## Information provided
= = = = =

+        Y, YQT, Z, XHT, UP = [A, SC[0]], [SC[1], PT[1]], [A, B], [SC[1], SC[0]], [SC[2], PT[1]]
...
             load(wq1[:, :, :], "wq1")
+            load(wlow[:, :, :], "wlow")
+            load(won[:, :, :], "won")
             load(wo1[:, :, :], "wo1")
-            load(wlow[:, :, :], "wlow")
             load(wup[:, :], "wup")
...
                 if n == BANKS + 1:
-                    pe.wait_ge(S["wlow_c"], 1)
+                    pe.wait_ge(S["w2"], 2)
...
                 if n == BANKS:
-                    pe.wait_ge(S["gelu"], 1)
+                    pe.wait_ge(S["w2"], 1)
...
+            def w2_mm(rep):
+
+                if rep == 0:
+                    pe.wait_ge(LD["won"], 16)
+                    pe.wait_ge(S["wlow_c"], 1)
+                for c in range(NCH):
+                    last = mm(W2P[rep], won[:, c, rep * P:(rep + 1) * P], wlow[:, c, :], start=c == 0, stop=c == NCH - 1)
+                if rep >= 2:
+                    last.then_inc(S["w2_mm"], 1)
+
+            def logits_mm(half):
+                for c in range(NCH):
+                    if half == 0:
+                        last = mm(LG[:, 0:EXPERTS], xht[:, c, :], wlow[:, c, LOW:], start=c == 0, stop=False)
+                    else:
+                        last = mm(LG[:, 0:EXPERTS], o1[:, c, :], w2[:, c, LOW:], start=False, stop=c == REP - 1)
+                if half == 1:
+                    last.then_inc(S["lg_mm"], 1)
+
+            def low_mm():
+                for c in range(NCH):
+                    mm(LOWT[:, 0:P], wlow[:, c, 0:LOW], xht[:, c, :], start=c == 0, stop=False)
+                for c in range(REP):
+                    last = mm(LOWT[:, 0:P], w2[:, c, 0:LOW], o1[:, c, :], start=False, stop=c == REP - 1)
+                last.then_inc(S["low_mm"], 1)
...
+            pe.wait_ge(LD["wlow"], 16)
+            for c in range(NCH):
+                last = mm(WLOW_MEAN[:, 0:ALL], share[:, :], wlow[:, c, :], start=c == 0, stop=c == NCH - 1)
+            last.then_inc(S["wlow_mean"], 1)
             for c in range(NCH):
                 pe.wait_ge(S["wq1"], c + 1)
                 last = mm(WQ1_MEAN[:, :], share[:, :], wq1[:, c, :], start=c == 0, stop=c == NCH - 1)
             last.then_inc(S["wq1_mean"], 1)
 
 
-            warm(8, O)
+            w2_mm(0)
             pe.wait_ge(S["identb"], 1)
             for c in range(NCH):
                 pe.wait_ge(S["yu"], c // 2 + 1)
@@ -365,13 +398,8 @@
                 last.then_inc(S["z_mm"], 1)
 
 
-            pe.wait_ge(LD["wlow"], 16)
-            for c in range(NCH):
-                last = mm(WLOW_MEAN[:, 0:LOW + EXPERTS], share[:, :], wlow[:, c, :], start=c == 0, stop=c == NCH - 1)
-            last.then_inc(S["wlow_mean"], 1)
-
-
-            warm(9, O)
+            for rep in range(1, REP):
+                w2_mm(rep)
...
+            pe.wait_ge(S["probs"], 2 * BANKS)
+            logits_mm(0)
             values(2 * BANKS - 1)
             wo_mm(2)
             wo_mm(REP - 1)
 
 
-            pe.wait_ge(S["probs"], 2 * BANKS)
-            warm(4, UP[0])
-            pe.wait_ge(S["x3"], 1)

= = = = =

## Work instruction
Start at the line containing "last = mm(WQ1_MEAN[:, :], share[:, :], wq1[:, c, :], start=c" and copy each line through the last one in the records, exactly and with nothing added.

## Solved problem
                 last = mm(WQ1_MEAN[:, :], share[:, :], wq1[:, c, :], start=c == 0, stop=c == NCH - 1)
             last.then_inc(S["wq1_mean"], 1)
 
 
-            warm(8, O)
+            w2_mm(0)
             pe.wait_ge(S["identb"], 1)
             for c in range(NCH):
                 pe.wait_ge(S["yu"], c // 2 + 1)
@@ -365,13 +398,8 @@
                 last.then_inc(S["z_mm"], 1)
 
 
-            pe.wait_ge(LD["wlow"], 16)
-            for c in range(NCH):
-                last = mm(WLOW_MEAN[:, 0:LOW + EXPERTS], share[:, :], wlow[:, c, :], start=c == 0, stop=c == NCH - 1)
-            last.then_inc(S["wlow_mean"], 1)
-
-
-            warm(9, O)
+            for rep in range(1, REP):
+                w2_mm(rep)
...
+            pe.wait_ge(S["probs"], 2 * BANKS)
+            logits_mm(0)
             values(2 * BANKS - 1)
             wo_mm(2)
             wo_mm(REP - 1)
 
 
-            pe.wait_ge(S["probs"], 2 * BANKS)
-            warm(4, UP[0])
-            pe.wait_ge(S["x3"], 1)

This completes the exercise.